## Assigned task
Write out exactly the lines of the entries below from the one holding "The changed kernel takes 916.25" to the one holding "- VectorE's new", inclusive, and leave out all other lines.

** Records to use follows **

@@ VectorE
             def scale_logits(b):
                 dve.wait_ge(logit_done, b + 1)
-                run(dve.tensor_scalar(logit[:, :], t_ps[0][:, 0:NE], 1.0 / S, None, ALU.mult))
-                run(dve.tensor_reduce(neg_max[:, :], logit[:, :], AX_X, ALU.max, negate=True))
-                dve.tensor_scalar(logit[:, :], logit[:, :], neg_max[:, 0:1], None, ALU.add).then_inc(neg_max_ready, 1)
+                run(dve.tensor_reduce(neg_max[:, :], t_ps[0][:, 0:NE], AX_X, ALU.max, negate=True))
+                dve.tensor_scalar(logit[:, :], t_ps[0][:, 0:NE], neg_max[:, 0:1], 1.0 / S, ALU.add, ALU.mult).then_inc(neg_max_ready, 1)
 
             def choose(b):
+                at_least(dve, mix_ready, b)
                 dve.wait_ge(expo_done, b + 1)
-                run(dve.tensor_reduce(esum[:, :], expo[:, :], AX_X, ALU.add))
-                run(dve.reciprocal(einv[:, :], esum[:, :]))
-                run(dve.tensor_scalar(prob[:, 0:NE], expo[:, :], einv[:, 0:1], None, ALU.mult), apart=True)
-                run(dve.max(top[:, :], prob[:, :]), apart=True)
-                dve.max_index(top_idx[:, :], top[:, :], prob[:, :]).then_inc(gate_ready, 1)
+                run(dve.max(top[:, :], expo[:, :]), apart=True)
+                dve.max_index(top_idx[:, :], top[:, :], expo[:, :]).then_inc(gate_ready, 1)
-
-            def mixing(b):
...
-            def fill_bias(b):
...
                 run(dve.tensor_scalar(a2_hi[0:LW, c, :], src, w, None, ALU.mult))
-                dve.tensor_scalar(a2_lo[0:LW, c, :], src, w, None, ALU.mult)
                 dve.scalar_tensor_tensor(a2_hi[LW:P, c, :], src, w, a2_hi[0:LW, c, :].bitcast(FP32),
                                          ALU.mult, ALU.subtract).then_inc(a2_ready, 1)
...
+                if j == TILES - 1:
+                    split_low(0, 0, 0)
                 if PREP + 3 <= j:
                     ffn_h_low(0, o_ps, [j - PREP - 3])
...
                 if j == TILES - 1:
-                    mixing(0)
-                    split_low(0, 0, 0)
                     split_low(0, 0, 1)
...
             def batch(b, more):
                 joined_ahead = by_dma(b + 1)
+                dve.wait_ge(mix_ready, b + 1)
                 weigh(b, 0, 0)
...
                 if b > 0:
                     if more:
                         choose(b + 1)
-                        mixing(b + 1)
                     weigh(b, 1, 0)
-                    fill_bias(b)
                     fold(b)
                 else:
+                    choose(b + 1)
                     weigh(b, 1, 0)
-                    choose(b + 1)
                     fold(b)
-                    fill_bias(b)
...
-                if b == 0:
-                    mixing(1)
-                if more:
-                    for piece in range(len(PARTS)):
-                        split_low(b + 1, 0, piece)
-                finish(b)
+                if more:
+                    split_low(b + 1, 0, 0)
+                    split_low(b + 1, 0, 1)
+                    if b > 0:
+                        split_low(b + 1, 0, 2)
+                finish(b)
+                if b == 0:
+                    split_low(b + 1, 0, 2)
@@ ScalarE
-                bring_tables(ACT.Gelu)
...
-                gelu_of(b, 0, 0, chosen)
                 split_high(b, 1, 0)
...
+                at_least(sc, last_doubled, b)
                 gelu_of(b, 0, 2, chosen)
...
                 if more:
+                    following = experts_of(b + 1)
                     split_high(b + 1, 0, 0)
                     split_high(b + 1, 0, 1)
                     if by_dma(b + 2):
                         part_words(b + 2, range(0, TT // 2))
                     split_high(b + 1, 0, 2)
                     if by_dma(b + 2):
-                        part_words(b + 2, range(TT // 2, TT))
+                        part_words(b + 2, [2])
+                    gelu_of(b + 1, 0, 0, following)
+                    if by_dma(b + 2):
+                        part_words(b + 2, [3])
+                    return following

** End of Records to use **
** Records to use follows **

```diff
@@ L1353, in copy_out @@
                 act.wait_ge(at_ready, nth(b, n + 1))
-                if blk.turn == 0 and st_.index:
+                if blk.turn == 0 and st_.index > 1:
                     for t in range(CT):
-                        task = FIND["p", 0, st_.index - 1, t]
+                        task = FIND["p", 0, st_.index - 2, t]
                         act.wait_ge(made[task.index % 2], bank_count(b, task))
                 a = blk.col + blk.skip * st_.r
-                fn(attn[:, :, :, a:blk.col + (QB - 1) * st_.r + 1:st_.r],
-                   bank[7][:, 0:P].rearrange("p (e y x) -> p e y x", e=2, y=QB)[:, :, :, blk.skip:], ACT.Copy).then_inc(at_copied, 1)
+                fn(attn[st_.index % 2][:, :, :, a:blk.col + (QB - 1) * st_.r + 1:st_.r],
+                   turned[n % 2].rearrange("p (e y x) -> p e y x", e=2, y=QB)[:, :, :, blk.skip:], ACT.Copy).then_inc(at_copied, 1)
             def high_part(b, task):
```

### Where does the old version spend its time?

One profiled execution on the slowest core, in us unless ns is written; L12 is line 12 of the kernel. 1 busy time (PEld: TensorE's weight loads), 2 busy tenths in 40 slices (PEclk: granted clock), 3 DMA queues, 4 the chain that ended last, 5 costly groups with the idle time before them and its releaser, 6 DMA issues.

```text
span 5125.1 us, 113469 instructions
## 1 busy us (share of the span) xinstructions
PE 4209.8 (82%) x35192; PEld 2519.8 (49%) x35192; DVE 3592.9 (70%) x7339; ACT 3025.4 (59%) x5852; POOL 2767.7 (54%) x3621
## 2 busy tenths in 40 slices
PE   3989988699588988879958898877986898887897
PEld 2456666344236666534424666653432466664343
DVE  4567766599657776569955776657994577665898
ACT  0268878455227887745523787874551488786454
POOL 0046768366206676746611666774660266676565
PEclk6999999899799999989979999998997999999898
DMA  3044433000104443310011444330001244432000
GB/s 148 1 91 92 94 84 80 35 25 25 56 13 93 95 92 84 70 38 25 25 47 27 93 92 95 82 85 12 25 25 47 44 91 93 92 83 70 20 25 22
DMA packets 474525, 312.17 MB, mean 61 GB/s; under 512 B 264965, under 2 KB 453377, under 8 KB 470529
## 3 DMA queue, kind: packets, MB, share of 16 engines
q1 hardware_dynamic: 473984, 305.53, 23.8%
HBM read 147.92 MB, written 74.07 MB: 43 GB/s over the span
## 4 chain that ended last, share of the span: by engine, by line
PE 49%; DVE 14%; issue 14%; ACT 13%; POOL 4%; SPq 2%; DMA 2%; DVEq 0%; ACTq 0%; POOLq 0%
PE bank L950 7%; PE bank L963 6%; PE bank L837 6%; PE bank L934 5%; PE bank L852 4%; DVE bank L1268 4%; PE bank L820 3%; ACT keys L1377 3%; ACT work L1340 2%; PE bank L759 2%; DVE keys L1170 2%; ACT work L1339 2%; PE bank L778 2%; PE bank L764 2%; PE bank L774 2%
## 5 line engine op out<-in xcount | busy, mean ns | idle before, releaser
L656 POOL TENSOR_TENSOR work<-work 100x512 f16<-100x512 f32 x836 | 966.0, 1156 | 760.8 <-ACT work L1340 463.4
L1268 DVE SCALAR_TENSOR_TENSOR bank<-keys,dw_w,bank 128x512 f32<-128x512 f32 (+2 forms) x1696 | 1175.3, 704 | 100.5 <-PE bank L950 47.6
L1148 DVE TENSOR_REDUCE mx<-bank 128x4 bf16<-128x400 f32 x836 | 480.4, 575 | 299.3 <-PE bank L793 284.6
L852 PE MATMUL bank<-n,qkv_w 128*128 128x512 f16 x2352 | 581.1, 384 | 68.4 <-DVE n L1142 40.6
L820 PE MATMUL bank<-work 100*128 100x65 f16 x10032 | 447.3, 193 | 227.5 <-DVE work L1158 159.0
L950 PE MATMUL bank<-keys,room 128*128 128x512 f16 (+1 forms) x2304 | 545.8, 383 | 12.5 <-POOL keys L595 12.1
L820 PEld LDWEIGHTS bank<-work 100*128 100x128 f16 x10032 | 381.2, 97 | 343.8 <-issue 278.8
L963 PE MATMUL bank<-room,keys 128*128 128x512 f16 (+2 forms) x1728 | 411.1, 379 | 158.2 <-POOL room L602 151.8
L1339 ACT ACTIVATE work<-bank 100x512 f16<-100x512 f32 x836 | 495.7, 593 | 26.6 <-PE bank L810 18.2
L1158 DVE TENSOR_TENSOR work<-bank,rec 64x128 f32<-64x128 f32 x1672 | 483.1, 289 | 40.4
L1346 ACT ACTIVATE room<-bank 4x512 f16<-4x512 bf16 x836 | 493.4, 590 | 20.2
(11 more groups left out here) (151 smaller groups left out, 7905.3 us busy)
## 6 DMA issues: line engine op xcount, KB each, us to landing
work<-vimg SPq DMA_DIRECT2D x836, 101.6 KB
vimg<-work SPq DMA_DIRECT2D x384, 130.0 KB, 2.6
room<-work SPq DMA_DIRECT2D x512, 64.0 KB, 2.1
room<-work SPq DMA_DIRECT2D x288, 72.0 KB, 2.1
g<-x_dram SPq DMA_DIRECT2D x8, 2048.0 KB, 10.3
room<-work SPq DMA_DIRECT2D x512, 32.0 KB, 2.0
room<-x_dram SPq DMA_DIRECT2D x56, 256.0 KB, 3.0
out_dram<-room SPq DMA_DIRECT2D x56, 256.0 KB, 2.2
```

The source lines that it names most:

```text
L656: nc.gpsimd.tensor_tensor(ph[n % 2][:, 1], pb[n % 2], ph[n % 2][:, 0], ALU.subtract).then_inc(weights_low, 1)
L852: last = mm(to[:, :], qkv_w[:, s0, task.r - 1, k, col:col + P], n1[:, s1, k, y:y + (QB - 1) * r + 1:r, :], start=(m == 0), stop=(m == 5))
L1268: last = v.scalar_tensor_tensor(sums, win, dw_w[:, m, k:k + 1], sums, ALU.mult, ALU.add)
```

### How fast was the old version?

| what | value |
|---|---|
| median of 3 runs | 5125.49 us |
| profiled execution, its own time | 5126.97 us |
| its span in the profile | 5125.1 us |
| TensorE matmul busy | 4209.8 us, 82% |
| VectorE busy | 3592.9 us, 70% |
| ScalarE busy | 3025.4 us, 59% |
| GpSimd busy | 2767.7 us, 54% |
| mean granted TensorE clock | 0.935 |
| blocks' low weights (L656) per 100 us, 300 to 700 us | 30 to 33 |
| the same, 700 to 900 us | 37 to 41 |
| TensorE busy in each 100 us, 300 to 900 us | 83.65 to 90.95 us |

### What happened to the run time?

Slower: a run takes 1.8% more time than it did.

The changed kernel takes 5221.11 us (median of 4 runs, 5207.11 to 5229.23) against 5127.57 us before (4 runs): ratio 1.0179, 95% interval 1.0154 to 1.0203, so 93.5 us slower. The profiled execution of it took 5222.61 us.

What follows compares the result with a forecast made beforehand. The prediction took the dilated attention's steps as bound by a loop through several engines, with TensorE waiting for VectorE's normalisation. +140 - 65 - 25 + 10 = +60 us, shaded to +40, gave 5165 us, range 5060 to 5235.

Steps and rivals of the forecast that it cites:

** End of Records to use **
** Records to use follows **

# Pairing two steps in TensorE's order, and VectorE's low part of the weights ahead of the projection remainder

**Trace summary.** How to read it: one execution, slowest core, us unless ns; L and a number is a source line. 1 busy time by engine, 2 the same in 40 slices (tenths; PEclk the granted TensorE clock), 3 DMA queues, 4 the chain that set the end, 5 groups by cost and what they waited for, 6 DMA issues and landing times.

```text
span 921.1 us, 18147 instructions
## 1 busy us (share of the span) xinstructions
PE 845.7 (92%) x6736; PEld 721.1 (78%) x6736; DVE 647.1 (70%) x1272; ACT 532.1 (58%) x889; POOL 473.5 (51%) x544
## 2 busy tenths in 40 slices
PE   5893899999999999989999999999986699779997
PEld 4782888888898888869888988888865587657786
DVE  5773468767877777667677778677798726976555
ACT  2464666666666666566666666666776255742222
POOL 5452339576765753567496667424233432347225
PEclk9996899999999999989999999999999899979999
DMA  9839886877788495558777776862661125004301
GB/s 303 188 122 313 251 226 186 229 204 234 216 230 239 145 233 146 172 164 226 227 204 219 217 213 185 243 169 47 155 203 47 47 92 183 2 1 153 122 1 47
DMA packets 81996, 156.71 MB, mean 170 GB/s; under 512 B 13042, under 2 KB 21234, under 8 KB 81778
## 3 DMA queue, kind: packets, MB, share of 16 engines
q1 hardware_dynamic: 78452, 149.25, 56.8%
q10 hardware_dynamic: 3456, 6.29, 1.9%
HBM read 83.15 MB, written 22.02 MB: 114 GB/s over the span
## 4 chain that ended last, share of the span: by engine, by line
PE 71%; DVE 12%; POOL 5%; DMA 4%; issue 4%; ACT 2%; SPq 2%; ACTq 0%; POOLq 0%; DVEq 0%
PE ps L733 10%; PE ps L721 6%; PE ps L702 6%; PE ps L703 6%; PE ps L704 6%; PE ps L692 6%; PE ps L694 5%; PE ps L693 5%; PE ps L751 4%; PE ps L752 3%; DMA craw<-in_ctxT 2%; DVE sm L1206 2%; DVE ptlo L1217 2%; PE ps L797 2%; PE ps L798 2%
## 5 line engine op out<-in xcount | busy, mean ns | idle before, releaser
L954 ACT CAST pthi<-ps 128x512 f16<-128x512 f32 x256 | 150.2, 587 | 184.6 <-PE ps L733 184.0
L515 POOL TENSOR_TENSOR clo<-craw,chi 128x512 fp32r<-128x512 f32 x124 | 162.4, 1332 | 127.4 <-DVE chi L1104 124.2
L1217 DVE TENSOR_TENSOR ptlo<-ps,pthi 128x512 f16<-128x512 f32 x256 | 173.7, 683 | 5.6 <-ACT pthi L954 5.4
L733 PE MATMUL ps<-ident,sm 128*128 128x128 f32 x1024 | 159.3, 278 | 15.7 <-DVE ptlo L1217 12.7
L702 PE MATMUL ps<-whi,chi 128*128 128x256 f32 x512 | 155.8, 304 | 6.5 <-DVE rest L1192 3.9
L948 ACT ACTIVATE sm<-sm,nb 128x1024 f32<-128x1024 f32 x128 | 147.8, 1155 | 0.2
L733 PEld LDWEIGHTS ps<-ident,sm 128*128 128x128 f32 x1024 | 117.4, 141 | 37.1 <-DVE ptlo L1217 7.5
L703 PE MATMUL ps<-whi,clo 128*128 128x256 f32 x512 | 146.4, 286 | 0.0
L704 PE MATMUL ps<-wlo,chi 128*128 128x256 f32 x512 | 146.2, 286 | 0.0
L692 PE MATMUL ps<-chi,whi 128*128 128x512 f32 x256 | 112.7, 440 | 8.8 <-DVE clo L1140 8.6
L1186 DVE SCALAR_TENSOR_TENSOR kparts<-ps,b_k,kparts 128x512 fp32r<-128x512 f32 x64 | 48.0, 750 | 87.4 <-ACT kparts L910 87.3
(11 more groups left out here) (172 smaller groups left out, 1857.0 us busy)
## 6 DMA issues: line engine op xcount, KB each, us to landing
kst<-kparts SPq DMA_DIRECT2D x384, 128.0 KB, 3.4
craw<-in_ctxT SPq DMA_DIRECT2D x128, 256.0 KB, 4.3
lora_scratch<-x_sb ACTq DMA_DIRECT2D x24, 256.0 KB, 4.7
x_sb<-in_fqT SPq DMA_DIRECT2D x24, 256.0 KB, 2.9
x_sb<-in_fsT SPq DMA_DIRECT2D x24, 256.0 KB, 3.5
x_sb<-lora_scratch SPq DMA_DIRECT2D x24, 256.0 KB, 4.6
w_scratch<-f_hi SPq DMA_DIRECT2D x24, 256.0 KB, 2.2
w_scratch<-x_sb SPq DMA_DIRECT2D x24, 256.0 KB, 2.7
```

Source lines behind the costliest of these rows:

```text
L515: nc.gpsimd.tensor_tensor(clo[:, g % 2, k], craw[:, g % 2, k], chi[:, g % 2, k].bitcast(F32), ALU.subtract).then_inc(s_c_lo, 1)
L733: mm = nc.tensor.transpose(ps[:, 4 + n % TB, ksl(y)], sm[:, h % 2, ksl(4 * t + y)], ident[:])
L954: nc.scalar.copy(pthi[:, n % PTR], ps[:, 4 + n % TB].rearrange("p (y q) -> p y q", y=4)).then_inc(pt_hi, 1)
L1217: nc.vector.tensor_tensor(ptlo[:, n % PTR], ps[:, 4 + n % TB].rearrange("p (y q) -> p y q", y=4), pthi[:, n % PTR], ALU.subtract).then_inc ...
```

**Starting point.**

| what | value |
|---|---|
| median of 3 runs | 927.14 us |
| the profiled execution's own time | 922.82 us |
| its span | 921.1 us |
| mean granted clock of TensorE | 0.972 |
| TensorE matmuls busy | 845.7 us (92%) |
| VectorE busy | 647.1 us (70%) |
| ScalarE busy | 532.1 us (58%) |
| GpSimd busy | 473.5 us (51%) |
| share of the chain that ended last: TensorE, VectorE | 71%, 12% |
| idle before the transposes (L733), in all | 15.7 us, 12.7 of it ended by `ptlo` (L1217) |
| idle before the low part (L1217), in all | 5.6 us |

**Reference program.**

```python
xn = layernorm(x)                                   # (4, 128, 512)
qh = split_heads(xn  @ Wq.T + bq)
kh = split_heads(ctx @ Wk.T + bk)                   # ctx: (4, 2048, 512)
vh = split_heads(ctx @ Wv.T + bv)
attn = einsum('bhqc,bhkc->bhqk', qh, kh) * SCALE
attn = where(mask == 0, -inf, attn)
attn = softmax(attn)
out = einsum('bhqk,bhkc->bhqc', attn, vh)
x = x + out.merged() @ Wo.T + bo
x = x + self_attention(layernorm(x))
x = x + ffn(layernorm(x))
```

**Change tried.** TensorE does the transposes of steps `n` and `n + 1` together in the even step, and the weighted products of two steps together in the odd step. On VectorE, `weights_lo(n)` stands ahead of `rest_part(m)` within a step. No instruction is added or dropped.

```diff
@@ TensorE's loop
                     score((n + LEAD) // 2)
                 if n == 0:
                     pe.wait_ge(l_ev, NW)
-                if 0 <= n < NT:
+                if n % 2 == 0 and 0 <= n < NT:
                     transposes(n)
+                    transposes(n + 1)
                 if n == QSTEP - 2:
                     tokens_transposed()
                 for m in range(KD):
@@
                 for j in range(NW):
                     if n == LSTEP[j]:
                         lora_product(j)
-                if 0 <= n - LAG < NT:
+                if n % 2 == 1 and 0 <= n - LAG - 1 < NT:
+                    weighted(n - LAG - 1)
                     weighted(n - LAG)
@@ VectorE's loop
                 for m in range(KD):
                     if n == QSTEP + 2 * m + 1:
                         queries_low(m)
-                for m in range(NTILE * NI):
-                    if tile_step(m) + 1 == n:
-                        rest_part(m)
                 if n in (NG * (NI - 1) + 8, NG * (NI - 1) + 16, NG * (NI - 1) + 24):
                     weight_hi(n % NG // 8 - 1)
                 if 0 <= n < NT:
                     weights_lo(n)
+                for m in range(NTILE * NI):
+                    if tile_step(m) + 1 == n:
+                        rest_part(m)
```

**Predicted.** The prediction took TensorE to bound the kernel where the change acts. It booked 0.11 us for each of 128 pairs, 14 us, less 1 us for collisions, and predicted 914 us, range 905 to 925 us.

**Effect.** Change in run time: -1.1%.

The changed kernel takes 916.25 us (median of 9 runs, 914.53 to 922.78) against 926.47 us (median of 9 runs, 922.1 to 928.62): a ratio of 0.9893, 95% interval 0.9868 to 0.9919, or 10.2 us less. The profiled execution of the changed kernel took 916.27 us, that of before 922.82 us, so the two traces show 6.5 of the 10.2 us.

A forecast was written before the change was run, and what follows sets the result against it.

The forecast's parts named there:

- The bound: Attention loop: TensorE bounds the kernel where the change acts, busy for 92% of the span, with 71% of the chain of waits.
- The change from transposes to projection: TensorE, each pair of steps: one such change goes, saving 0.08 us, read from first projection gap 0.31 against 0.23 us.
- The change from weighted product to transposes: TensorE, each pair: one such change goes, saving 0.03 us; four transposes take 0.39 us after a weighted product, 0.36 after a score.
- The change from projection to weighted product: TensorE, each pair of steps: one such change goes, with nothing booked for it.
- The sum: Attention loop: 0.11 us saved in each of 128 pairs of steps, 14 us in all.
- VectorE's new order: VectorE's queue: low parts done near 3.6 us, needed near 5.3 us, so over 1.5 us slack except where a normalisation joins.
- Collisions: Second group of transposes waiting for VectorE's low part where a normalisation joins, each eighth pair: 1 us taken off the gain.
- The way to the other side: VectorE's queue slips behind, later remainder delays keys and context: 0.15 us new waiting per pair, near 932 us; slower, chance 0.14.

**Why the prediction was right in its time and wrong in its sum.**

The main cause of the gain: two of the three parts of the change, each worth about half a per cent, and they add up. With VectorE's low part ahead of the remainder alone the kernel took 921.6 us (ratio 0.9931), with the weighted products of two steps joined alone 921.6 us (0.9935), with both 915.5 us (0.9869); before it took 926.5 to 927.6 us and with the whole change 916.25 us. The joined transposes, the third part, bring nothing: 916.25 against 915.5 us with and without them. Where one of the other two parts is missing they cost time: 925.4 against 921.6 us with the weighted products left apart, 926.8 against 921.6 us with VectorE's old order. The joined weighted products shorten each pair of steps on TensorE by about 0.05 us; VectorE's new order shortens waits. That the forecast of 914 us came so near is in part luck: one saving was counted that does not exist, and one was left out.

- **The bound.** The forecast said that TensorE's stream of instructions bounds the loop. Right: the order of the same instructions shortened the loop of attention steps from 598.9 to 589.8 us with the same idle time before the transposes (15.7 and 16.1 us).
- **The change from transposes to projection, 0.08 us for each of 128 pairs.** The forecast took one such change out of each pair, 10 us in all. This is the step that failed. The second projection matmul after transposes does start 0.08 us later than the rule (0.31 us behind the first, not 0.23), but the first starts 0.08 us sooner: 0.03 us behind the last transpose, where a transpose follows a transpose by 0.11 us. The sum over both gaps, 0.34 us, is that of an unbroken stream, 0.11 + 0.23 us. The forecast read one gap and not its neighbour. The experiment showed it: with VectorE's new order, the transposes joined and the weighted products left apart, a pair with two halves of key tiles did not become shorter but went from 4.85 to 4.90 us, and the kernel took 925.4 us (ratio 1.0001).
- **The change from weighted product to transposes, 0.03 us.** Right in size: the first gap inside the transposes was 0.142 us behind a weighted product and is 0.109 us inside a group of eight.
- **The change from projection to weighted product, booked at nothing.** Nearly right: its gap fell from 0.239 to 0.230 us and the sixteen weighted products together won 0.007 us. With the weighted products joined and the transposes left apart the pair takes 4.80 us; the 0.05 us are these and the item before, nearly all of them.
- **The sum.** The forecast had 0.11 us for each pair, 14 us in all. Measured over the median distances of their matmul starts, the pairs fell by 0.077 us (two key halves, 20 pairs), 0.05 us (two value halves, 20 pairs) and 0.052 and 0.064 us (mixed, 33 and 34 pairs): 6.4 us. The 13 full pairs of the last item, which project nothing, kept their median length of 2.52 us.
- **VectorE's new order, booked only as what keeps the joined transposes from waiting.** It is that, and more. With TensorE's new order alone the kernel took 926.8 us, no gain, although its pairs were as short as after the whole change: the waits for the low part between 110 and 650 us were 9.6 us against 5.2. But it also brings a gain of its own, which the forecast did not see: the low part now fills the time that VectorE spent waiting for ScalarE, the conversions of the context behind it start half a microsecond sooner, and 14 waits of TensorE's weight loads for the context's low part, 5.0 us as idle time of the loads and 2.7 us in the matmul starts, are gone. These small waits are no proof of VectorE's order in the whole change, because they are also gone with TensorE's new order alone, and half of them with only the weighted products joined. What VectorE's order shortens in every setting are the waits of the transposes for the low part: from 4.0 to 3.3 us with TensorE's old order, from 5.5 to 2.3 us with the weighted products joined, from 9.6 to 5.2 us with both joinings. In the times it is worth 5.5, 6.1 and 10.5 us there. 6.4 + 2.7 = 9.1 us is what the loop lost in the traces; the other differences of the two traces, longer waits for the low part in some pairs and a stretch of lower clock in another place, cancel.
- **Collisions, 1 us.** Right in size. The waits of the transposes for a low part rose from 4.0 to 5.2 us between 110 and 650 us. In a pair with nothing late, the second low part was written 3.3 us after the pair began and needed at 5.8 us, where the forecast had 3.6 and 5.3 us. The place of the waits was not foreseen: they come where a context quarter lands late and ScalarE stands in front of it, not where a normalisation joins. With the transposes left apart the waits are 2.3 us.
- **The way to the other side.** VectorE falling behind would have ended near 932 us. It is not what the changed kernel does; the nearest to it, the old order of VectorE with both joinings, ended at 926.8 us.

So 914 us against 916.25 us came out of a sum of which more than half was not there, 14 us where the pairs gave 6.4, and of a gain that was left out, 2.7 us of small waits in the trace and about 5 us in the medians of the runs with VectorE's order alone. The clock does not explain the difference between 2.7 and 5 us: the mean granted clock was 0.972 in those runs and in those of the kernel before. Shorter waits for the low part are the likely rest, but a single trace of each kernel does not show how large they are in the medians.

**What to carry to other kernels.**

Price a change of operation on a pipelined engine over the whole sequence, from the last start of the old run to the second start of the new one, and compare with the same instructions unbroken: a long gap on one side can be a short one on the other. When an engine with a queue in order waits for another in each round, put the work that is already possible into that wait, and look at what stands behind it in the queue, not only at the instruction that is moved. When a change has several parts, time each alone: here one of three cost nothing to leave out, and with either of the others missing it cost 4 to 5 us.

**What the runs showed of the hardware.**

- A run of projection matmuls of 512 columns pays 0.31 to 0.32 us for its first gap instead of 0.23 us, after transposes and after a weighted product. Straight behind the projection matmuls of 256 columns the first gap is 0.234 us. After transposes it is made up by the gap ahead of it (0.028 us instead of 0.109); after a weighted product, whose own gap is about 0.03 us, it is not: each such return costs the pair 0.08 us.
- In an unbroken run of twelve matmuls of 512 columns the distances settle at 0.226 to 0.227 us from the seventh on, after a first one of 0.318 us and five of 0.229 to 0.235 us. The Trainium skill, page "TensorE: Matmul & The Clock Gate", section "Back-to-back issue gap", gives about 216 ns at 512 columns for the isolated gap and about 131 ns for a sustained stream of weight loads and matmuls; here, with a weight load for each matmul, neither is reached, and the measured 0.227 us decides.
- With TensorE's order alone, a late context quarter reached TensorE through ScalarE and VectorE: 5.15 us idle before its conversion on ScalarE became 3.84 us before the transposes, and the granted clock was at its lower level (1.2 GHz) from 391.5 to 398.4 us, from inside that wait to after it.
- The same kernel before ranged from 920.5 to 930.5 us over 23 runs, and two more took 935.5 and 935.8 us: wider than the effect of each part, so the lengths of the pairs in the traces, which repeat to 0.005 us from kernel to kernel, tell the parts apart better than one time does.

** End of Records to use **

## Result
The changed kernel takes 916.25 us (median of 9 runs, 914.53 to 922.78) against 926.47 us (median of 9 runs, 922.1 to 928.62): a ratio of 0.9893, 95% interval 0.9868 to 0.9919, or 10.2 us less. The profiled execution of the changed kernel took 916.27 us, that of before 922.82 us, so the two traces show 6.5 of the 10.2 us.

A forecast was written before the change was run, and what follows sets the result against it.

The forecast's parts named there:

- The bound: Attention loop: TensorE bounds the kernel where the change acts, busy for 92% of the span, with 71% of the chain of waits.
- The change from transposes to projection: TensorE, each pair of steps: one such change goes, saving 0.08 us, read from first projection gap 0.31 against 0.23 us.
- The change from weighted product to transposes: TensorE, each pair: one such change goes, saving 0.03 us; four transposes take 0.39 us after a weighted product, 0.36 after a score.
- The change from projection to weighted product: TensorE, each pair of steps: one such change goes, with nothing booked for it.
- The sum: Attention loop: 0.11 us saved in each of 128 pairs of steps, 14 us in all.
- VectorE's new order: VectorE's queue: low parts done near 3.6 us, needed near 5.3 us, so over 1.5 us slack except where a normalisation joins.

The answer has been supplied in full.